All Apple Stores in the UK, Germany, Italy, Spain, Australia and the US are now fully powered by renewable energy, and so are 87 per cent of its worldwide operations. But the company is now pledging to work towards cleaning up its manufacturing processes and its suppliers.
“We’ve made a big impact in our own facilities, and now we’re tackling the global supply chain.” Lisa Jackson, VP of Environmental Initiatives, Apple.
The company’s supply chain has come under increasing scrutiny as it has grown. Given that the labour and parts used to make its and its competitors’ products are often spread across the world, companies often become implicated in bad working conditions.

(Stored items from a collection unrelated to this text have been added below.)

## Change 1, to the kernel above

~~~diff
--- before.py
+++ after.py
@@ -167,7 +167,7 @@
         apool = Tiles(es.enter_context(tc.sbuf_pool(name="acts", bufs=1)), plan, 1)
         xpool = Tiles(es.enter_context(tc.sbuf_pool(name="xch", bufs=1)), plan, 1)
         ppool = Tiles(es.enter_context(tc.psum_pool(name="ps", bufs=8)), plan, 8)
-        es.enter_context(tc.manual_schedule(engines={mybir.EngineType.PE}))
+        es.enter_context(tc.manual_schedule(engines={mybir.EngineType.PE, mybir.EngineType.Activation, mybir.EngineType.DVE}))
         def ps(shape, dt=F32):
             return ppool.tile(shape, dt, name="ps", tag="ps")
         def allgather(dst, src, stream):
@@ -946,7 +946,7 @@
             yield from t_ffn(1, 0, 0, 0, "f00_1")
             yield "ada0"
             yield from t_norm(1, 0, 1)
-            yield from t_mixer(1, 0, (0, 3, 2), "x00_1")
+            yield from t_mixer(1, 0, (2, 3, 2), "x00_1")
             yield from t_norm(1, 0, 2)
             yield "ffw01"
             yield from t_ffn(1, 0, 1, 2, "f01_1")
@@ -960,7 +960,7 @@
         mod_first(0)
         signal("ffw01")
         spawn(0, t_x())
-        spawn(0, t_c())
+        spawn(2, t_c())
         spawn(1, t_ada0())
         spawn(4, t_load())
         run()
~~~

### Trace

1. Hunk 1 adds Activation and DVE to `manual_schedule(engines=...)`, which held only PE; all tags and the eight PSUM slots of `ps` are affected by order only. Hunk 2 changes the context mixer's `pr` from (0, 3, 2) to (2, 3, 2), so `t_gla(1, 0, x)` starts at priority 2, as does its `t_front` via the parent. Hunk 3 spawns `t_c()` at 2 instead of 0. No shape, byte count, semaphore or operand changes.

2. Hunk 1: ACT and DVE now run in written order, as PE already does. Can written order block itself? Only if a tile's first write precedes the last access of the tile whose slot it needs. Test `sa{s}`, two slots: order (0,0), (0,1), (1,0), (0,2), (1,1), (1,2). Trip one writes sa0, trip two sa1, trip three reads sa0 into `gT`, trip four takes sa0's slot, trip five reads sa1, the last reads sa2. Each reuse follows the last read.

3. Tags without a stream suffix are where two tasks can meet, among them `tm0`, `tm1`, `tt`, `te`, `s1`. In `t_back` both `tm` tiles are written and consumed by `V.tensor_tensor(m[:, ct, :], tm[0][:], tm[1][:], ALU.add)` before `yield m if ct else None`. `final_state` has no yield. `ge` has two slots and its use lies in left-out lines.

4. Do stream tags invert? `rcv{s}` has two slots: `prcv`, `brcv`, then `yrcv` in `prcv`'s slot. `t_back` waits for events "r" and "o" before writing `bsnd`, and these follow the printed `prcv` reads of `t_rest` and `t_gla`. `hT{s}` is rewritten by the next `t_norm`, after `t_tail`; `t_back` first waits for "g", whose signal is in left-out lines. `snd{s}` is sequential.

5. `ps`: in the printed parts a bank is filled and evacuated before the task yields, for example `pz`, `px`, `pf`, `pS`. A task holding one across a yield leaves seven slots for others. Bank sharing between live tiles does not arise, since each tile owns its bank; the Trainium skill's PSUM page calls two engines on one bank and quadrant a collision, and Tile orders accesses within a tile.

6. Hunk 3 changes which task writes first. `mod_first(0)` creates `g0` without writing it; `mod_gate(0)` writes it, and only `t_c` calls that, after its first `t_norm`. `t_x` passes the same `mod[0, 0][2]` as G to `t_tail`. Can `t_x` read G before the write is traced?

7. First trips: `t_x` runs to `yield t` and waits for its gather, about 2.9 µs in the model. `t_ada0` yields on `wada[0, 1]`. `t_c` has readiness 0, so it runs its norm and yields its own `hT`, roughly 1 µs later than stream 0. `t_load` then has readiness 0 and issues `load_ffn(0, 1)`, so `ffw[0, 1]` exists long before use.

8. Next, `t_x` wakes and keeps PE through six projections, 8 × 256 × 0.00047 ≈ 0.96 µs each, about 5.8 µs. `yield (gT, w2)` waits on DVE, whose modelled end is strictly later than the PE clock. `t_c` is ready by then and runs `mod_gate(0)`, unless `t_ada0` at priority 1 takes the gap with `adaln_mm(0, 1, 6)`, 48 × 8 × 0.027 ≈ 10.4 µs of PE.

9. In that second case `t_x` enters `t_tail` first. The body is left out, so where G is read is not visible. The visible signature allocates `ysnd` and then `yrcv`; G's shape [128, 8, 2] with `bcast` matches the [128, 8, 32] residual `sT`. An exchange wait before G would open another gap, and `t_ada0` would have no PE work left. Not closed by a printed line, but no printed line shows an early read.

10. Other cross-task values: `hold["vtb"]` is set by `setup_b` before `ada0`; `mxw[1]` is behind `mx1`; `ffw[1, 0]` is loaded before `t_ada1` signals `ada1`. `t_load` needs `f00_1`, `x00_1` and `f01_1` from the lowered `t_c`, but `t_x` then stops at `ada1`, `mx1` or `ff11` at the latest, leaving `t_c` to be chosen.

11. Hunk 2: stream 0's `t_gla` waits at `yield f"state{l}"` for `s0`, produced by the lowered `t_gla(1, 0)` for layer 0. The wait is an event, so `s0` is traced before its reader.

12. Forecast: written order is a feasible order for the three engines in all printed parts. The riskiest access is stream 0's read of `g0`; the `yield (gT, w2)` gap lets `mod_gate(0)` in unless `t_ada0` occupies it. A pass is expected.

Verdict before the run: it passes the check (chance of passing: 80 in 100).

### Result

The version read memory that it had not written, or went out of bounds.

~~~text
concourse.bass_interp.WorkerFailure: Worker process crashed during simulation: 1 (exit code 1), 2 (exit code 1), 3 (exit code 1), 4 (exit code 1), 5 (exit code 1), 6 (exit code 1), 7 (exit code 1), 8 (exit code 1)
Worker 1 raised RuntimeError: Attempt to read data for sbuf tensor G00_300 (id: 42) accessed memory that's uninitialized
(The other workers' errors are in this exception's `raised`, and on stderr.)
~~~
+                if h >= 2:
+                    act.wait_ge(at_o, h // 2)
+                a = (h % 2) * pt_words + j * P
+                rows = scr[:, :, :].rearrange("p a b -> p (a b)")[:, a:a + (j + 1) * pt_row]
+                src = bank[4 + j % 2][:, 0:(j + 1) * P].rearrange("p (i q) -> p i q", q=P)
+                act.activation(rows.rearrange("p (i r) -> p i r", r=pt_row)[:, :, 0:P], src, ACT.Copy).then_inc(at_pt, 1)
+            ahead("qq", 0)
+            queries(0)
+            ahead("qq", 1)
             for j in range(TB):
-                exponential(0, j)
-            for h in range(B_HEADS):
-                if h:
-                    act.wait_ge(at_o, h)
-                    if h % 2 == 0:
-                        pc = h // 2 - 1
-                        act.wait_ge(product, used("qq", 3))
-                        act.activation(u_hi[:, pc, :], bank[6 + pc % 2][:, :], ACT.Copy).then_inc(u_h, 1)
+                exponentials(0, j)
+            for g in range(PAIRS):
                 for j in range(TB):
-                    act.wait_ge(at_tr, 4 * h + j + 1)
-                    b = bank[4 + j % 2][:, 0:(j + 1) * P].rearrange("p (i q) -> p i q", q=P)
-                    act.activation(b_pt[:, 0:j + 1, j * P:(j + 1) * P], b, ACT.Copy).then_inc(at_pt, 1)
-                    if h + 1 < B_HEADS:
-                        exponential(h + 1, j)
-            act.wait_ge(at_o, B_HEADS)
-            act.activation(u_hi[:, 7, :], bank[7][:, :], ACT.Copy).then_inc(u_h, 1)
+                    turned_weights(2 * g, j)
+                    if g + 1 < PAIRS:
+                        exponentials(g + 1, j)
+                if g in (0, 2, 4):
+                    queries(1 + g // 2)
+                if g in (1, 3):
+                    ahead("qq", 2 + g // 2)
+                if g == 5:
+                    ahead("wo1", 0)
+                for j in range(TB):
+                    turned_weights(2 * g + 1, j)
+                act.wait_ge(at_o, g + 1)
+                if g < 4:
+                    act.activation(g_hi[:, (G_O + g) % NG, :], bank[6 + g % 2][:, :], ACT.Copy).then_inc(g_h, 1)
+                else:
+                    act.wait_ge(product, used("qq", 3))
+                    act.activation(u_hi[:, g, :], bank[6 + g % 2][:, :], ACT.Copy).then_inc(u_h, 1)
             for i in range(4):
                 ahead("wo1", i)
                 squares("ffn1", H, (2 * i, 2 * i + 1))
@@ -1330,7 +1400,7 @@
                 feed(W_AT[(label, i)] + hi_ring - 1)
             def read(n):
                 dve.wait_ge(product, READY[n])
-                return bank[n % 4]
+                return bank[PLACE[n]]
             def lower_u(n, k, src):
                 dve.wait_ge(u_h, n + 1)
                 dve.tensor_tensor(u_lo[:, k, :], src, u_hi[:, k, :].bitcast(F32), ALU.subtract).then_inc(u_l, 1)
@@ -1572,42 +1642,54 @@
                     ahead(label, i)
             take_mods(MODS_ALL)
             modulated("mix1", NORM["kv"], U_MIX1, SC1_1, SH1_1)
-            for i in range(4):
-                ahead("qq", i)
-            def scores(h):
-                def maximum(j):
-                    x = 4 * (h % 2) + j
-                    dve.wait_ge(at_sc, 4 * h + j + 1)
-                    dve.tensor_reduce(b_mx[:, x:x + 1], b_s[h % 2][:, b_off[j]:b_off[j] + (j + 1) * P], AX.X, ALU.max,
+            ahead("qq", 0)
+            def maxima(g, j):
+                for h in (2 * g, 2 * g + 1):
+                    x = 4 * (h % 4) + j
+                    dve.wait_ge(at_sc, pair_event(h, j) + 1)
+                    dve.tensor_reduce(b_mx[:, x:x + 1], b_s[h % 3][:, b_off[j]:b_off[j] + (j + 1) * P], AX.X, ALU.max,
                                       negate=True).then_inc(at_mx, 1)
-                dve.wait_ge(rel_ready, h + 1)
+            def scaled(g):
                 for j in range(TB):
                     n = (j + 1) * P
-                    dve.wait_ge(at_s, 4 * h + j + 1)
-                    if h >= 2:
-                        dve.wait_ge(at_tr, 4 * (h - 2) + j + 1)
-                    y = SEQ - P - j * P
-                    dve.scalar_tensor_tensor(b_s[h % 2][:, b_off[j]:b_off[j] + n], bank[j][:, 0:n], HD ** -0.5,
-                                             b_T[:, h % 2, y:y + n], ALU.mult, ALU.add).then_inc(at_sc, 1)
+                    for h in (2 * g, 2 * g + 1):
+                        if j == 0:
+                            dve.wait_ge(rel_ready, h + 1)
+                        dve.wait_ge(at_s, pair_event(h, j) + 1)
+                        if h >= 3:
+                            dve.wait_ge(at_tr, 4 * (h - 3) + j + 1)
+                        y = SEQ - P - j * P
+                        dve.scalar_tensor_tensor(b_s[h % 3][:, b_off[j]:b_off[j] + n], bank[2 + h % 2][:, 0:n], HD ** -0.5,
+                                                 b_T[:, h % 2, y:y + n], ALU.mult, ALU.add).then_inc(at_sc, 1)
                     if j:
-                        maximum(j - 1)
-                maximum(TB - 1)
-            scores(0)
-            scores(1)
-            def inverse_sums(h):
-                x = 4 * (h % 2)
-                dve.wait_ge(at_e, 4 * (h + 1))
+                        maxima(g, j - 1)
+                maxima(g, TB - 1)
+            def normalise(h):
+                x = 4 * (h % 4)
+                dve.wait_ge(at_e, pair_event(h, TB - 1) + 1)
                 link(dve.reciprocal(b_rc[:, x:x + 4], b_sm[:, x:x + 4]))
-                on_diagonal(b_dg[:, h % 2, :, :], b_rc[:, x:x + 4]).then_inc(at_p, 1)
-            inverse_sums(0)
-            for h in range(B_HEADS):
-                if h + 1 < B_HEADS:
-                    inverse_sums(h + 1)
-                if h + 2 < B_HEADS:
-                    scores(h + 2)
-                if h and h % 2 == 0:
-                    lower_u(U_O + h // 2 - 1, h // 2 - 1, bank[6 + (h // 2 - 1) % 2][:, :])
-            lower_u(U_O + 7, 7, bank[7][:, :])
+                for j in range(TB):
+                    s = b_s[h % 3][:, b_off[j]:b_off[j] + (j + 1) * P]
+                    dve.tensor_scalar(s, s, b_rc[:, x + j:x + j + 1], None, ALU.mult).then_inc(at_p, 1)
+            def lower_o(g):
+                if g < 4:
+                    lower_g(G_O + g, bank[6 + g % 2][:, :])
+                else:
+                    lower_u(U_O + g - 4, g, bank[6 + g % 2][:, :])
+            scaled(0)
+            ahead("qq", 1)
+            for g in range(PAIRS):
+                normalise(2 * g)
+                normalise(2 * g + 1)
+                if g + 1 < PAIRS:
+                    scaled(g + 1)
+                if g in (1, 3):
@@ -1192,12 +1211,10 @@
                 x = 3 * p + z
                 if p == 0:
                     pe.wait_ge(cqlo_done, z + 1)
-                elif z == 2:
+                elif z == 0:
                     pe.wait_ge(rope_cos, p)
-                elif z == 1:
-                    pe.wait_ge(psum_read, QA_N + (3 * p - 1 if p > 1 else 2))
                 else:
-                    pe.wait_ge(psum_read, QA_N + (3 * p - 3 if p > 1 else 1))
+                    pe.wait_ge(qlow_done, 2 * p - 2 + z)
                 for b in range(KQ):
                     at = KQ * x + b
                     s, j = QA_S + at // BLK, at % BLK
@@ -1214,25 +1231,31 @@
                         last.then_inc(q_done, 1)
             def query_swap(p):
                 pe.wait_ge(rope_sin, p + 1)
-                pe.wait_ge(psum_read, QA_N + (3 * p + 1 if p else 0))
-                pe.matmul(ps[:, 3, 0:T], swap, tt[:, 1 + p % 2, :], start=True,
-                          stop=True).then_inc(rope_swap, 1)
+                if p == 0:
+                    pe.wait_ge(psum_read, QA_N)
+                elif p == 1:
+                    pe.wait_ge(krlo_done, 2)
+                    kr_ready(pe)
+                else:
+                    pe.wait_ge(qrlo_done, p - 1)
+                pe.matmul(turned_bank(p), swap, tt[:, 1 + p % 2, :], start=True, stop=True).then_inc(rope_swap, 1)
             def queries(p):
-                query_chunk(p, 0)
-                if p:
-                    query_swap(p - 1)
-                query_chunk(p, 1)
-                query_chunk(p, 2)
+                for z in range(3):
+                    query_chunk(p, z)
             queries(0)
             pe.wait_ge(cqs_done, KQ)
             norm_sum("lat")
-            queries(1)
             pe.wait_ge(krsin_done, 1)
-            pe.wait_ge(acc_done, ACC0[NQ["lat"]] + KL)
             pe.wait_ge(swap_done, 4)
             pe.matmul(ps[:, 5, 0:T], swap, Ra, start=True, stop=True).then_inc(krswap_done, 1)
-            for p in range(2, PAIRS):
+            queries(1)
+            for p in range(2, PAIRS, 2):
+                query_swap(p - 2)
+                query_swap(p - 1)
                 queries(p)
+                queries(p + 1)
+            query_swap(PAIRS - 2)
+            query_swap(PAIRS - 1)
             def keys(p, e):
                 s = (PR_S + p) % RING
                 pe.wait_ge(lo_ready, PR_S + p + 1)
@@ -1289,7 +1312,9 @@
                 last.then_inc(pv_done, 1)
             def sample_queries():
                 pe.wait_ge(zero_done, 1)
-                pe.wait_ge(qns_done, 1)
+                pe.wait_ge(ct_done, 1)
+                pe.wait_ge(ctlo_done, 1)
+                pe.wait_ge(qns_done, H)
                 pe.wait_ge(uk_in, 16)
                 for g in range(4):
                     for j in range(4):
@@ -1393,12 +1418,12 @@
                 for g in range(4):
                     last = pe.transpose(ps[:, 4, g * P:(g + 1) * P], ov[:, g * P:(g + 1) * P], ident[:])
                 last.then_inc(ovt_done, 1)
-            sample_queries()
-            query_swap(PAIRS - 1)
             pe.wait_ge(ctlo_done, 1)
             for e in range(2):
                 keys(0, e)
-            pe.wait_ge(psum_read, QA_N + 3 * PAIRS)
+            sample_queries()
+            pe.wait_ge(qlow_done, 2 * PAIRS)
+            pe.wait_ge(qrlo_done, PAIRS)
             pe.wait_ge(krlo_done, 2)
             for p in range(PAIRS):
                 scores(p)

Tech companies have come under scrutiny for using bonded labour, for instance — where people are forced to work to pay off debts — which Apple announced that it had banned in February. Like the new work towards renewable power, much of that change was brought about by Apple leaning on its international suppliers.
Apple has been encouraging its suppliers to move towards renewable energy, including Flextronics, where they make the Mac Pro, which is now entirely by wind energy. It has also built a huge 40-megawatt solar energy project in China — which turns out more energy than all of its offices and retail stores in the country.
Apple also announced last week that it had bought up 36,000 acres of forest in the east of the US, which it will use to make sure that the paper in its packaging is renewable. Together, the new forests produce enough virgin fibre to account for nearly half of that used to make the boxes for the iPhone, iPad and other products.
The company has also been working to reduce the energy output of its devices, which it says now use 59 per cent less power than they did in 2008.